The story of Akhmed’s attempts to keep Haava safe is the unifying thread of the novel, which also follows the storyline of Sonja, the hardened doctor who has performed over a thousand leg amputations, and Khassan, a man in Akhmed’s village who has been writing and rewriting a history of Chechnya for over thirty years, among other characters. Just as both place and auxiliary characters are charged with the kinetic energy of their future and past selves, so does each chapter reveal an impressive depth of character while also maintaining forward movement. As the only doctor in an abandoned hospital, Sonja numbly performs gruesome operations on victims of land mines while she waits for her vanished sister to return. Khassan wanders his village with a pack of dogs as his only friends, as he is shunned for his cowardly son’s work as an informant. Meanwhile, Akhmed works at Sonja’s hospital in order to repay her for keeping Haava, growing more confident as a physician while also facing new horrors each day.
In each change of perspective, Marra reveals characters who are both exhausted by loss and resilient. In Haava, Sonja, and Akhmed, Marra creates three unique ways of confronting the aftermath of loss and the daily realities of war. A child of eight, Haava is playful but precocious, wary of adults and pining for her father. Even Akhmed, who is initially teased by Sonja for being too sensitive, is far from paralyzed by the disappearance of his closest friend, the illness of his invalid wife, or the risks of keeping Haava safe. When Haava’s home is destroyed, he immediately takes care of the girl and decides to bring her to Sonja’s hospital. As they pass the hissing embers of Haava’s home, Akmed caustions Haava against harboring nostalgia:
“That’s my house.” Her voice broke their silence and he heard it as he would the only sound in an empty corridor.

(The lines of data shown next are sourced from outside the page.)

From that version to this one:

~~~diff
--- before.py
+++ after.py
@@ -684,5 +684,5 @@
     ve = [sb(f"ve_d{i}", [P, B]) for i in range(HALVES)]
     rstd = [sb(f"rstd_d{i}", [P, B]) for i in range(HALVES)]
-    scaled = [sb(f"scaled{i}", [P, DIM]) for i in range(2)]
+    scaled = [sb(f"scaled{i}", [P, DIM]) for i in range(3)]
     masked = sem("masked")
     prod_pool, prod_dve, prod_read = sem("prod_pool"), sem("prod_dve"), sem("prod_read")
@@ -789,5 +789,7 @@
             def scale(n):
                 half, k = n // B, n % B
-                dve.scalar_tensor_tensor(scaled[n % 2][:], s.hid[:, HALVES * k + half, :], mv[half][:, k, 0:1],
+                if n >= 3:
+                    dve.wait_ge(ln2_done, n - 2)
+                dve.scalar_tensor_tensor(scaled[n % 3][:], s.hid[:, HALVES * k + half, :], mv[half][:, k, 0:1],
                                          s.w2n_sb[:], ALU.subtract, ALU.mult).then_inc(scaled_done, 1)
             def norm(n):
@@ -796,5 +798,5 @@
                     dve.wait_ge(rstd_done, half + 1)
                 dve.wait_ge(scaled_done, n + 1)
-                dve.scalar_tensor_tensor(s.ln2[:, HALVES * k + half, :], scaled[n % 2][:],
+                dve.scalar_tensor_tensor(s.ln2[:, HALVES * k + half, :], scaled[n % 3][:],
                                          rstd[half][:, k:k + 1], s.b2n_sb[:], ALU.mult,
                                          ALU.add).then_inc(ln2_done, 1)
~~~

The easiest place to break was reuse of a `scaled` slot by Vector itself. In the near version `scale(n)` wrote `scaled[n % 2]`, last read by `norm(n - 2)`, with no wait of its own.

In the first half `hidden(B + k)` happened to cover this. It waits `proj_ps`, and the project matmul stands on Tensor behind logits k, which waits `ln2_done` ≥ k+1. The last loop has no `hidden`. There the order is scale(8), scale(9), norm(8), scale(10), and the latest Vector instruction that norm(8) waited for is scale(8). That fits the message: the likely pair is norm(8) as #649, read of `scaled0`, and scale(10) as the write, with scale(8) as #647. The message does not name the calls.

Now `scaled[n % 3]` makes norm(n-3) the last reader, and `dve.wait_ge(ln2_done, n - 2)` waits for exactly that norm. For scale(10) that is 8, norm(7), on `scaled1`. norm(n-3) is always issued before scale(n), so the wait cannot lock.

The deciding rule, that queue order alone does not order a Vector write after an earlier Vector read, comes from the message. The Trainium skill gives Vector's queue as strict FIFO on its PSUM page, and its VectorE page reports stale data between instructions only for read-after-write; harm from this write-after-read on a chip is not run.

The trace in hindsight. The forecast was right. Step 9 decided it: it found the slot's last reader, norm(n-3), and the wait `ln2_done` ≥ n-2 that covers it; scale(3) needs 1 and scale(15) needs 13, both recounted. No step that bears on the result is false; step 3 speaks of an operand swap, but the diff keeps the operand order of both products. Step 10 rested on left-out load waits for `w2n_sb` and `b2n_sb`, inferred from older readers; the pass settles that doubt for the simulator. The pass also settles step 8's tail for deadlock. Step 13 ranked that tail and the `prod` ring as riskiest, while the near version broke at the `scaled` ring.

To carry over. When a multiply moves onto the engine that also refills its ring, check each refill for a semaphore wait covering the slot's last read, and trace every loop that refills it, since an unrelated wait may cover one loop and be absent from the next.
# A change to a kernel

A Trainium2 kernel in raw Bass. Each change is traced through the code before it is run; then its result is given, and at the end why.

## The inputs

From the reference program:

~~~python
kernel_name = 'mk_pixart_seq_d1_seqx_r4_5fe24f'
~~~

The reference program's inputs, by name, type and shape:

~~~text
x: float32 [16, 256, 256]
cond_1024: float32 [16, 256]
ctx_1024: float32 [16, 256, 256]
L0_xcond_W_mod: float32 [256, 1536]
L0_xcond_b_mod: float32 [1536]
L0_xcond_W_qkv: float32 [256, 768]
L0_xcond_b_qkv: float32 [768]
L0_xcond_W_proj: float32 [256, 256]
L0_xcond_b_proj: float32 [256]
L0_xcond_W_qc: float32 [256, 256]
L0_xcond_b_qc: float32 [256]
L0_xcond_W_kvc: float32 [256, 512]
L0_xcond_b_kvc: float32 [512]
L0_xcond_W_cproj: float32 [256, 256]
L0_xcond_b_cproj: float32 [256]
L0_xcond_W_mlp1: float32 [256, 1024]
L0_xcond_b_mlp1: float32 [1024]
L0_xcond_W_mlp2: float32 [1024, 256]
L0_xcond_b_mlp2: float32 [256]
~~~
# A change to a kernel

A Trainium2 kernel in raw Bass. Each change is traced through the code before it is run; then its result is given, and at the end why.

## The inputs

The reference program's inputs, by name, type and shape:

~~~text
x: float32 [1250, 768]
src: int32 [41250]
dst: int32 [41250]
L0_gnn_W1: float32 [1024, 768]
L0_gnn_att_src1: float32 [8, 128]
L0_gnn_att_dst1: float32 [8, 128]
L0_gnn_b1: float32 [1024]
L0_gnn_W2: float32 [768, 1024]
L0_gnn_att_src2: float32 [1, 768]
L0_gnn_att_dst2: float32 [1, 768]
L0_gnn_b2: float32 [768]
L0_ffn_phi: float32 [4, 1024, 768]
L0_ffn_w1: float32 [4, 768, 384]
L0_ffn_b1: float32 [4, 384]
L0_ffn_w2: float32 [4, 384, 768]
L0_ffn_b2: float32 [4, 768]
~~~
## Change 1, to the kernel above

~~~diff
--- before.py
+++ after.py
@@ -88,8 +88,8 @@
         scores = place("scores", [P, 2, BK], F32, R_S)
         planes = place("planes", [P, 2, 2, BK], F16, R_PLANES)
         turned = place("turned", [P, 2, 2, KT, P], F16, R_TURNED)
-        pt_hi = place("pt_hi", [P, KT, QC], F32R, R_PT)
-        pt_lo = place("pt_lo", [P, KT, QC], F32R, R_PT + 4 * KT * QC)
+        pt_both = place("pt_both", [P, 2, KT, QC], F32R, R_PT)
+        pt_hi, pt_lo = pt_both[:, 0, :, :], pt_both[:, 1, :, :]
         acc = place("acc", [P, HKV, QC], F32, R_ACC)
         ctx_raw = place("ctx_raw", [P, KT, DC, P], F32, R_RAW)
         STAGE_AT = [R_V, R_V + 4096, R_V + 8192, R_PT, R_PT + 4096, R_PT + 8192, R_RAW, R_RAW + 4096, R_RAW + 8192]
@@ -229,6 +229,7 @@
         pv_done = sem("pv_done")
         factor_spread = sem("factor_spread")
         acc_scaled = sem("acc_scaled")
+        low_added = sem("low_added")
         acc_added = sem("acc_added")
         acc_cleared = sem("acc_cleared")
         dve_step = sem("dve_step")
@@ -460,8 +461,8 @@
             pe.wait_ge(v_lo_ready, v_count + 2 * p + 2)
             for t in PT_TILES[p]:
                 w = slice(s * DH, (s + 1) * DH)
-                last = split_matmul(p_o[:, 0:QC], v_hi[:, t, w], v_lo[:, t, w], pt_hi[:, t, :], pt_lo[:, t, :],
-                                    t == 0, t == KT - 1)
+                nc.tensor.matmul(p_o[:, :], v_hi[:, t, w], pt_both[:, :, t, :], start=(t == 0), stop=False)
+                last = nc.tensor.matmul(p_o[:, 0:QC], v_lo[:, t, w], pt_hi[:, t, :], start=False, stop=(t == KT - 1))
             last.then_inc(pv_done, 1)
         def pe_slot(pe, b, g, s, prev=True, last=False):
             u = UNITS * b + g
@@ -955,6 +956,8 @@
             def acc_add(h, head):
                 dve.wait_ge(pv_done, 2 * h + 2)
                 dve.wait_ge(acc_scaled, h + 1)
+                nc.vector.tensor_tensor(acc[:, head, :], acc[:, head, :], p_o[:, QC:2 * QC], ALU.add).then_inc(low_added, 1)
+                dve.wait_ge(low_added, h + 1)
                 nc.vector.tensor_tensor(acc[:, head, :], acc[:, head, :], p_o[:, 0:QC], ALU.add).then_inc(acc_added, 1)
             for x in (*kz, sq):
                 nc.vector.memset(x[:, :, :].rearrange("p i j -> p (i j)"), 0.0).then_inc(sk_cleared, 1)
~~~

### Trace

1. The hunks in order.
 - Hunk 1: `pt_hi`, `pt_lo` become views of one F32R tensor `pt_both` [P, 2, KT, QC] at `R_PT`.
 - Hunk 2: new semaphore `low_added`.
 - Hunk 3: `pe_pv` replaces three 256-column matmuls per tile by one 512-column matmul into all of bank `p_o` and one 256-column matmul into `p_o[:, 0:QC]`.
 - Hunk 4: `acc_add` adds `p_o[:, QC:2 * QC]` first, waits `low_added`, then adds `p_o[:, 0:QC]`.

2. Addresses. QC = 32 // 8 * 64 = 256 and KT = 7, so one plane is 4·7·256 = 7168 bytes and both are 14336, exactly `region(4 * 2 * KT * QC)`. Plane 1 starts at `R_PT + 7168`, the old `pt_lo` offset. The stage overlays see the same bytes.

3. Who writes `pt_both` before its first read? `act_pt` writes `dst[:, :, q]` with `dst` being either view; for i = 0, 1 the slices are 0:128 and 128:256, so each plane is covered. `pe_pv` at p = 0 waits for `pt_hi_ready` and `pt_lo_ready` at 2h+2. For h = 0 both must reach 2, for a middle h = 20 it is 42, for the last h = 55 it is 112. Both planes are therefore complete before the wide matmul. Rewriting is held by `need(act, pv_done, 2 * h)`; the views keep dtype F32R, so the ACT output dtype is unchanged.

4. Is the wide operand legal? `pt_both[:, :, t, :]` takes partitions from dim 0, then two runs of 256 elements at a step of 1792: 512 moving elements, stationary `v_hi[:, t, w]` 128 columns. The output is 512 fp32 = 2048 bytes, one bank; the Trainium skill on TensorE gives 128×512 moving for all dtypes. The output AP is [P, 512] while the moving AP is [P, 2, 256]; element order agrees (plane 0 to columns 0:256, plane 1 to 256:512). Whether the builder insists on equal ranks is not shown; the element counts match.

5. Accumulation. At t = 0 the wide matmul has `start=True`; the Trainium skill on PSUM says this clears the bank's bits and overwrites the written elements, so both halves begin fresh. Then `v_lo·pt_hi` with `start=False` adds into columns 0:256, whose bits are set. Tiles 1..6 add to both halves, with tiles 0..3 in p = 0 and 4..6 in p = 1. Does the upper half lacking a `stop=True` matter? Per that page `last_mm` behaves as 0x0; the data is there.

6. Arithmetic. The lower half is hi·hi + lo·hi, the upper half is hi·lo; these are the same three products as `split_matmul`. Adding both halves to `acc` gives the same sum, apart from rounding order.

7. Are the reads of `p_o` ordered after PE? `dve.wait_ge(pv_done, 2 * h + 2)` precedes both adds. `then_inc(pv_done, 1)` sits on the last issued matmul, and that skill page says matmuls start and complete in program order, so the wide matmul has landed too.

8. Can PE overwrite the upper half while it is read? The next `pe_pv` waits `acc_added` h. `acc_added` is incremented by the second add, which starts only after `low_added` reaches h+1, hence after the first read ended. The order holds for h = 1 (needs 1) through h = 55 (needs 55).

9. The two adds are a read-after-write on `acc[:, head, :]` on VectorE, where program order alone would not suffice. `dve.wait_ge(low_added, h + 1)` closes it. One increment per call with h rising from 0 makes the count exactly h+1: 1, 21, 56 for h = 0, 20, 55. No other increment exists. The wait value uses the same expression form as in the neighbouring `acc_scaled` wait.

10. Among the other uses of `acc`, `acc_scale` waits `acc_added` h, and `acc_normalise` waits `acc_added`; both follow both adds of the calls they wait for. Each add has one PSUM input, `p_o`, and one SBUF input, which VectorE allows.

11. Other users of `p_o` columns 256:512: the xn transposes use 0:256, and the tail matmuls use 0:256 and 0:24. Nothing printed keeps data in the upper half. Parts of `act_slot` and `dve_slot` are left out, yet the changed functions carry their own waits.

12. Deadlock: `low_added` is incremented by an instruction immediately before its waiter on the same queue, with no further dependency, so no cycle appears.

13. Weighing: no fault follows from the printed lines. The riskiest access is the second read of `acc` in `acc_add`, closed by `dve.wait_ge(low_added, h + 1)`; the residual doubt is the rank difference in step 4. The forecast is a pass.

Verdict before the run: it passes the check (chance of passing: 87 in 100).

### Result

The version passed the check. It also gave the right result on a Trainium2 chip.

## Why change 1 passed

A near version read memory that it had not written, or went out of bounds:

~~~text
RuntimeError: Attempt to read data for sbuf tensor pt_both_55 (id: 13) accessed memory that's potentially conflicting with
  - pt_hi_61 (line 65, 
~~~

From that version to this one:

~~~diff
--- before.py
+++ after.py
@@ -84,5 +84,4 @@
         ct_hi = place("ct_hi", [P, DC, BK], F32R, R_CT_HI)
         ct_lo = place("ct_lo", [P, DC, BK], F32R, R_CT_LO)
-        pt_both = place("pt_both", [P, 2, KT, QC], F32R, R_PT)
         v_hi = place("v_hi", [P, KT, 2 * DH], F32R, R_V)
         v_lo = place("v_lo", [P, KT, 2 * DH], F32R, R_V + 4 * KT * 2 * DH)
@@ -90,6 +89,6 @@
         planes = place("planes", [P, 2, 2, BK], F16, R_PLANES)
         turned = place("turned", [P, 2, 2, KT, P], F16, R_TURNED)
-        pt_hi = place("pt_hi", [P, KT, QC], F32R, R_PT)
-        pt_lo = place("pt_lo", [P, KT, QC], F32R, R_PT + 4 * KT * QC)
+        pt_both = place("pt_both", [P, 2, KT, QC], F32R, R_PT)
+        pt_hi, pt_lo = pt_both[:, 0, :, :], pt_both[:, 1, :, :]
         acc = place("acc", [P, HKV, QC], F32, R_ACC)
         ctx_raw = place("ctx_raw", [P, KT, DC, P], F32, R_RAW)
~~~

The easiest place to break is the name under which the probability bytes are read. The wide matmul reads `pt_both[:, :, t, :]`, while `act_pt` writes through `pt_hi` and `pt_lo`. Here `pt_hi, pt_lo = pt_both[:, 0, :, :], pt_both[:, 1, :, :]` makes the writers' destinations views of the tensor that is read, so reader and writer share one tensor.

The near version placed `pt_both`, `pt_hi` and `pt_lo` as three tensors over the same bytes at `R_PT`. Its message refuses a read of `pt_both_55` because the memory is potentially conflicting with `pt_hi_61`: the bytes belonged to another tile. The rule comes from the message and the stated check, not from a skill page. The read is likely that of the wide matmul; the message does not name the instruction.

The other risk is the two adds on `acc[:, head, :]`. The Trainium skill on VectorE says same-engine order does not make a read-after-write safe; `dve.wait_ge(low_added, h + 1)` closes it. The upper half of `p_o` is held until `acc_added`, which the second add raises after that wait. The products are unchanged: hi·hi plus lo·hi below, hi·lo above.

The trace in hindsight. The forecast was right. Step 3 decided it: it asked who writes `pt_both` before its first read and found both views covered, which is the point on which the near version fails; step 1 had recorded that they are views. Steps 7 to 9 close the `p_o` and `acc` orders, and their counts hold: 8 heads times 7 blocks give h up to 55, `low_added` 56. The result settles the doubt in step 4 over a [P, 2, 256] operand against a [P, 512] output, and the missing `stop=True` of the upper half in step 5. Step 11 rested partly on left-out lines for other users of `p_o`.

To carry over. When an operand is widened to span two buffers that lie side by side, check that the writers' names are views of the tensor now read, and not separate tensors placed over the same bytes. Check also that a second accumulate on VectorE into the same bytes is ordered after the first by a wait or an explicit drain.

“Don’t think of it like that,” he said.
“Like what?”
“Like it’s still yours.”
Marra’s characters are constantly aware of the transience of things, the frailty of their lives. This leads both to a resolve and poignancy that pervades the novel, as each character reckons with the inevitable. Living in a country where land mines can destroy lives in seconds, where people can disappear into the back of a truck, Sonja, Akhmed, and Haava are haunted by the past and aware that their lives could be cut short at any moment. Marra plays with this tight cord of tension throughout the novel; despite the poetic gestures of remembrance and the moments of beauty in the rubble, the reader cannot break free from the fear of bombs underfoot. This urgency is the driving force of Marra’s novel, as the characters skirt tripwires and evade checkpoints, carrying with them memories that promise to survive.